“About the war, let me say that it is quite different from the description one reads in the Saturday Evening Post,” explained twenty-five-year-old 1st Lt. Ed Lukert to his wife, Mabel, back in Philadelphia. “In print it reads: ‘A shell burst close at hand. A patrol met resistance. A raid was repulsed …’ etc., etc., Oui, Oui Madame! But what a different story I shall someday tell if called upon.” In fact, Lukert was able to tell much of his story to his wife through his correspondence, which, unlike the letters of the enlisted men who served under him, were more forthcoming about the graphic details of war. Lukert, as an officer in the Fifth Division of the Allied Expeditionary Forces, was responsible for censoring the mail, and it was therefore easier for him to send home observations others could not. On June 18, 1918, Lukert wrote to his wife after having been gassed—but only mildly, and in training. (Dan Boone, mentioned in several of the letters, was a friend who served with Lukert in France.)
June 18, 1918
Dearest Girlie:
Do you smell gas also? We were all subjected to several different kinds of it today, with and without masks, and as usual, I cannot rid my clothes of the odor. It is sure awful stuff, honey. Deadly and usually insures a slow horrible death. There is one kind which kills quickly, Chlorine, but I do not prefer any kind or brand myself. I’ll use the gas mask if possible, with all its discomforts and smell.
I had to have a photo taken today for another “Officer’s Identification Book” which every officer must carry. It provides for a small size bust, without head-gear, so when I receive same, I will send you copies. I believe they take the book when your body is found and send the photo to the War Dept to be placed on the Honor Roll. Won’t you be proud to have your Hubby’s picture on a nice magazine page, all fringed with black? Ha! There’s no danger tho. You’ll have me back soon. The war cannot last forever, you know, and even if it does, I will return to you safe and sound eventually.

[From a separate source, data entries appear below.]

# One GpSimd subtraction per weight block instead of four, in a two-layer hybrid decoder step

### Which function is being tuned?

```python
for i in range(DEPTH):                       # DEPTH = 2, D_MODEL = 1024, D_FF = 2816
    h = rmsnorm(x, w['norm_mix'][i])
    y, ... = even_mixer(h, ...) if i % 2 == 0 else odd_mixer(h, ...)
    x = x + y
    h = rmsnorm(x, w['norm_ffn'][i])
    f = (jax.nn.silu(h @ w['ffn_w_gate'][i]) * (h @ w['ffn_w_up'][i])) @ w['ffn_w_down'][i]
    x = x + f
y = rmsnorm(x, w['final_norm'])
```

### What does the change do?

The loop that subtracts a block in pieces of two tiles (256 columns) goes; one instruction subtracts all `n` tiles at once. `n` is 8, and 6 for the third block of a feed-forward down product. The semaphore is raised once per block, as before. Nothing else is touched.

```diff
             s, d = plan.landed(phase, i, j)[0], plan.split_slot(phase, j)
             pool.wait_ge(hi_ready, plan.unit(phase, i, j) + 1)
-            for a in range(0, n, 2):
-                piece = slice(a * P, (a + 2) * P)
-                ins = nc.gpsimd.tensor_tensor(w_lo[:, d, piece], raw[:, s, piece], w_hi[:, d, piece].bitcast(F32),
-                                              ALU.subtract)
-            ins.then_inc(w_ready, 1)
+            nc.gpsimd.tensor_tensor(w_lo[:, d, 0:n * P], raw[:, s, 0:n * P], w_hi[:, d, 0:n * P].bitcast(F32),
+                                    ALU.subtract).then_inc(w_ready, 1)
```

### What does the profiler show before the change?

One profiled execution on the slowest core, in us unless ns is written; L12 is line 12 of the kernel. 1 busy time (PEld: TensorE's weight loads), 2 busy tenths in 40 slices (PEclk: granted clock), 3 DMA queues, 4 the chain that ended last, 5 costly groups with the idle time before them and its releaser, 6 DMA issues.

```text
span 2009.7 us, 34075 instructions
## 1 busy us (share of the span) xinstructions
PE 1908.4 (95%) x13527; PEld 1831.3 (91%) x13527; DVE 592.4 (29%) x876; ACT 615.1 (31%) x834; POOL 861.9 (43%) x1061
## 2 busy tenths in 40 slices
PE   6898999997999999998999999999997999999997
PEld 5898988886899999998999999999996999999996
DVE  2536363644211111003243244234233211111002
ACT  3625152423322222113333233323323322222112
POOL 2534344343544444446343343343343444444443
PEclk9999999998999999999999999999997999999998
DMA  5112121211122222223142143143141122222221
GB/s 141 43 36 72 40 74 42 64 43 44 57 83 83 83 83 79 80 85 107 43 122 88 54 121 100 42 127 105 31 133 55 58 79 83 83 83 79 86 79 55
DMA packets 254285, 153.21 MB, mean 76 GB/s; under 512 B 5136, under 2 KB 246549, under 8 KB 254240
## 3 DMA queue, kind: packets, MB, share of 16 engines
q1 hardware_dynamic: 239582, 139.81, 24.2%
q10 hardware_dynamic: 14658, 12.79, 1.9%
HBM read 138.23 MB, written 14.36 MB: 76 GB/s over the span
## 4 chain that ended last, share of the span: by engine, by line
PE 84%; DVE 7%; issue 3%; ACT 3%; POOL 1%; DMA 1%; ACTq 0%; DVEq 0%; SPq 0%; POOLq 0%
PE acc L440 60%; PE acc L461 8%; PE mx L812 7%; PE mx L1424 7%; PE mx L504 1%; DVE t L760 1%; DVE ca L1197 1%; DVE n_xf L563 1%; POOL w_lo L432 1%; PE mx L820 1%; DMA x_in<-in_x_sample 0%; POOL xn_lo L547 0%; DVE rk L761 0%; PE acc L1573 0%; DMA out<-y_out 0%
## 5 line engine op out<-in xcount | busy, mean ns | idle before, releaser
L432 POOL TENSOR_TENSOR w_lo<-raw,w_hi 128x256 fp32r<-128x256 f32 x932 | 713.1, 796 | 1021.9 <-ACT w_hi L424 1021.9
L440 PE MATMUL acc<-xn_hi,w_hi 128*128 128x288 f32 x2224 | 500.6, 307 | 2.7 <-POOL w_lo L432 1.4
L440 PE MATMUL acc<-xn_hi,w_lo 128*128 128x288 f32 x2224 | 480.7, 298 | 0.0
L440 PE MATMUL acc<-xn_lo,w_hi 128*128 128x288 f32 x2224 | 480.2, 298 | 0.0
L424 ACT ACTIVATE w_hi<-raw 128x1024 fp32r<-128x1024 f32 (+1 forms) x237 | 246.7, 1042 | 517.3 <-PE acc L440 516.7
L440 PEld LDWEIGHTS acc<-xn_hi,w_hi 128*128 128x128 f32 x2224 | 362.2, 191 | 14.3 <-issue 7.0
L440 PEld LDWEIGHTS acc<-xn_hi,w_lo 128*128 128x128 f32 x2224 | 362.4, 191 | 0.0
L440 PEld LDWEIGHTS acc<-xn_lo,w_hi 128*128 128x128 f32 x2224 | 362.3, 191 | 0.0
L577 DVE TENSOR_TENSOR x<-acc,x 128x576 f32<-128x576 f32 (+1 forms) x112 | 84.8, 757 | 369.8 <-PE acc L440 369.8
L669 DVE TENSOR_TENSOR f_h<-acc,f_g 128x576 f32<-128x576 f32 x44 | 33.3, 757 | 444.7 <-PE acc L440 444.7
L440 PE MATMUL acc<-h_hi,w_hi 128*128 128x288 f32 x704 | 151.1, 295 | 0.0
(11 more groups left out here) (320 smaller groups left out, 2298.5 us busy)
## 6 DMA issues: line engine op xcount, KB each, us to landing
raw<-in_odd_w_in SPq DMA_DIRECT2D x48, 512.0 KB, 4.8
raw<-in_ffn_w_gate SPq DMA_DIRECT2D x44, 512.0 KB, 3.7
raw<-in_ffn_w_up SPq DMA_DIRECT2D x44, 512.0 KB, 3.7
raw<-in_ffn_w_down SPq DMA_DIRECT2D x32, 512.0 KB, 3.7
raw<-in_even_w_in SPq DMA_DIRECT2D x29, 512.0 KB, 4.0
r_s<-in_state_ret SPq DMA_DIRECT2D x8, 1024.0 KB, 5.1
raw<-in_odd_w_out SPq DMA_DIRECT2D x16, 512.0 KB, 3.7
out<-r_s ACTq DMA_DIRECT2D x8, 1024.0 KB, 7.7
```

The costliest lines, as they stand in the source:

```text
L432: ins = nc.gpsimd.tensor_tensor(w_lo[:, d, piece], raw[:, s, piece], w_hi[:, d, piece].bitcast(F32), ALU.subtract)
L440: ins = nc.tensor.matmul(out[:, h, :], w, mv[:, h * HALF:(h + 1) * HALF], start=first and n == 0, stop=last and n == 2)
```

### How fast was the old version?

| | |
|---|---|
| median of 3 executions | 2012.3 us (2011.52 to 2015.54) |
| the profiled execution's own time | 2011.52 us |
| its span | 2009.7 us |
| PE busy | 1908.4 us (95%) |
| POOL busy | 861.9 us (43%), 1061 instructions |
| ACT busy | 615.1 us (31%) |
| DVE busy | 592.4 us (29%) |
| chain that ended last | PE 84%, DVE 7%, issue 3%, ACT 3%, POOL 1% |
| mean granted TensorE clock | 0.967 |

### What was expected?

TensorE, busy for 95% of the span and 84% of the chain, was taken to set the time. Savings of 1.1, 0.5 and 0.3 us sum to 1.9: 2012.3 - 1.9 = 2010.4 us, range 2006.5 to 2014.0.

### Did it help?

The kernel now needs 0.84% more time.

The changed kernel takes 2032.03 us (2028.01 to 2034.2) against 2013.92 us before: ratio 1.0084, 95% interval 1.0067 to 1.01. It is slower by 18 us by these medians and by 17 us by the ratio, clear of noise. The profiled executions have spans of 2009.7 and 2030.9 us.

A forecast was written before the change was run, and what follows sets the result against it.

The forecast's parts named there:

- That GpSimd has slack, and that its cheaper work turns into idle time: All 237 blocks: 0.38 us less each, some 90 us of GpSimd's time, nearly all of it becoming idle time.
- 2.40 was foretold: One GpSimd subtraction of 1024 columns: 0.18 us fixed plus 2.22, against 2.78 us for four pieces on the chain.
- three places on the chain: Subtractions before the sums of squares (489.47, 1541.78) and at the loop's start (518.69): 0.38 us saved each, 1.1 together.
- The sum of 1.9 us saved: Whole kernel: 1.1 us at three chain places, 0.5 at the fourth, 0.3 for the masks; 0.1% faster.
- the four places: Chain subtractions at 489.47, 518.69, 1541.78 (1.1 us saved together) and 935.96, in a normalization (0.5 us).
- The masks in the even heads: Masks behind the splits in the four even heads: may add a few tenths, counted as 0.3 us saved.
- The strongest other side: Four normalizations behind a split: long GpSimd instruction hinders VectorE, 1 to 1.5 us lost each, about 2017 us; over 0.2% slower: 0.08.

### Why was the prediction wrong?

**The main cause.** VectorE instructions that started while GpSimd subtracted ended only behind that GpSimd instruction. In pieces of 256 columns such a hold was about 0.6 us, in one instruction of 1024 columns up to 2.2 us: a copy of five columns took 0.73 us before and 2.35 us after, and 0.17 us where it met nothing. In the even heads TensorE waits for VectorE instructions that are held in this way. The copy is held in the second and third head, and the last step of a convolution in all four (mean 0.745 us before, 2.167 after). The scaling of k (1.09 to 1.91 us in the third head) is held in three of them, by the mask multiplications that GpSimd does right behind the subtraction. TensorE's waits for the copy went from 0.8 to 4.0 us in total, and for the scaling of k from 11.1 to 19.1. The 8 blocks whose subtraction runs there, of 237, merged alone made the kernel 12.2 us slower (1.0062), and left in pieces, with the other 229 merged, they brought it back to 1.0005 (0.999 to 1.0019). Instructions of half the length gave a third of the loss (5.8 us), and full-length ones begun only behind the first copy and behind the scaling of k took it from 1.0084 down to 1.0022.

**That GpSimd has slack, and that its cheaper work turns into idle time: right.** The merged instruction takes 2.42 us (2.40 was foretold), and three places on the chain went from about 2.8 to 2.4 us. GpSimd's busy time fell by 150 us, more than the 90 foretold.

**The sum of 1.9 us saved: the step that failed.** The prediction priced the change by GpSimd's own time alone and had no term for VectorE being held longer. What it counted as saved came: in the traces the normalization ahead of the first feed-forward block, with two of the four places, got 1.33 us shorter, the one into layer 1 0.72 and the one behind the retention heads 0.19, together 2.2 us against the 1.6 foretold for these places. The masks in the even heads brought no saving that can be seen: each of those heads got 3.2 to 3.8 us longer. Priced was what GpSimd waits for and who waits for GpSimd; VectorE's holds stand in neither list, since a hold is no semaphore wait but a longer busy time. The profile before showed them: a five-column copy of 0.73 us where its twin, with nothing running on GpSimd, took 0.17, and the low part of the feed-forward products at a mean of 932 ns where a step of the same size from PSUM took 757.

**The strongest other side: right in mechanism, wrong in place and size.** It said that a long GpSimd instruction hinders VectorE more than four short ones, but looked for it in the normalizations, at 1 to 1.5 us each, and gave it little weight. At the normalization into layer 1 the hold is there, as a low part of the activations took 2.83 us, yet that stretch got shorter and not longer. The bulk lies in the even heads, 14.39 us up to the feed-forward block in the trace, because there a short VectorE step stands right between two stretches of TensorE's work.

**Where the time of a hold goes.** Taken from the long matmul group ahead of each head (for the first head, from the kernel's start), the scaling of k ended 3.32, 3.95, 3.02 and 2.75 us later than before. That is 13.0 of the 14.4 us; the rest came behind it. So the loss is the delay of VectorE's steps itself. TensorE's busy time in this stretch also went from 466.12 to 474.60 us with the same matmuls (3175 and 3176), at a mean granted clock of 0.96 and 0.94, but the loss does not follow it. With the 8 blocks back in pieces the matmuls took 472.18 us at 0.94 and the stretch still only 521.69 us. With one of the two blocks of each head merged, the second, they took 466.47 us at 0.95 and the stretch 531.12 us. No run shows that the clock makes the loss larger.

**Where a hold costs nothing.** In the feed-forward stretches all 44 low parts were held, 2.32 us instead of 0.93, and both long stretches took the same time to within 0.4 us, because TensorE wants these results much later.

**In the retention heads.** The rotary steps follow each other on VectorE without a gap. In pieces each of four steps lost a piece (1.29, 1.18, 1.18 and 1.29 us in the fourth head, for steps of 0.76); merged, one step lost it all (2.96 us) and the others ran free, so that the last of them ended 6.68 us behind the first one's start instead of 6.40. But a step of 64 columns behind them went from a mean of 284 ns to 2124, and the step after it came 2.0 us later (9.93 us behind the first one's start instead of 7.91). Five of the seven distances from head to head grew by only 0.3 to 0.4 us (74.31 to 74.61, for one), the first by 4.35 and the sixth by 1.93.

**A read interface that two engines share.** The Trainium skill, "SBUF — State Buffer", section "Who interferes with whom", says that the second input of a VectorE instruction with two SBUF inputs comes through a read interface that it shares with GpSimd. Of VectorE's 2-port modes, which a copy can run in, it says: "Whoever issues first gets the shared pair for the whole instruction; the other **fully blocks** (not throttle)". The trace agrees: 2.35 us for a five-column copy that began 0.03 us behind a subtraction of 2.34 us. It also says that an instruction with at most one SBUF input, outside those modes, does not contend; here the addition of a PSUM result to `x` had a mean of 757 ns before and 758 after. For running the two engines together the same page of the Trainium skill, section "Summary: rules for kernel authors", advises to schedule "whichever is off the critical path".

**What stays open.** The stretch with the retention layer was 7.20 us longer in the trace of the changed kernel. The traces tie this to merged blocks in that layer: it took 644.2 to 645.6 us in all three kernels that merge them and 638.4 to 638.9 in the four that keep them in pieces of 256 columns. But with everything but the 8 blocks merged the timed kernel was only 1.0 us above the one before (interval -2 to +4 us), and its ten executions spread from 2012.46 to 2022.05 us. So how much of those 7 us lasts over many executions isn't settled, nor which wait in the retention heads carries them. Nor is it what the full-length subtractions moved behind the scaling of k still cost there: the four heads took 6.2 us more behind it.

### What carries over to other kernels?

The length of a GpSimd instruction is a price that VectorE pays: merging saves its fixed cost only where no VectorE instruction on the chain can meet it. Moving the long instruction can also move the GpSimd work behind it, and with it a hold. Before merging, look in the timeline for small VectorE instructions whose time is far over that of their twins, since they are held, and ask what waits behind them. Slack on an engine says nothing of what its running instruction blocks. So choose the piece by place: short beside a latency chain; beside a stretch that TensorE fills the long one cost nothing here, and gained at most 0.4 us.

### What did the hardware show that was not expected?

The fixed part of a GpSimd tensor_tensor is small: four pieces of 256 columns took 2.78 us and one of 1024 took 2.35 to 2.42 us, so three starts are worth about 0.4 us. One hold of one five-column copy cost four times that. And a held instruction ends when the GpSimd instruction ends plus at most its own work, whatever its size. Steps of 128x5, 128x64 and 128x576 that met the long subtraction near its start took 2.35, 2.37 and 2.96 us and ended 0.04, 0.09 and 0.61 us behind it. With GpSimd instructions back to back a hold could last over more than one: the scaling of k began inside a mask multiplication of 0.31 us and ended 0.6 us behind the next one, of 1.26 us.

Unlike the majority of other boys, I am not over here to “die” for my country. I came over to live for it, and after I have helped make it possible for others to live in peace and happiness, I’ll be back to continue living for you. Then we’ll be happier than we would have been had you not sent me over. You know it too! Just like Dan Boone said today, “It’s a great privilege, gentlemen, truly a great privilege to be able to assist in making the world safe for Democrats!” Hurrah for Bryan, yes, and all the party.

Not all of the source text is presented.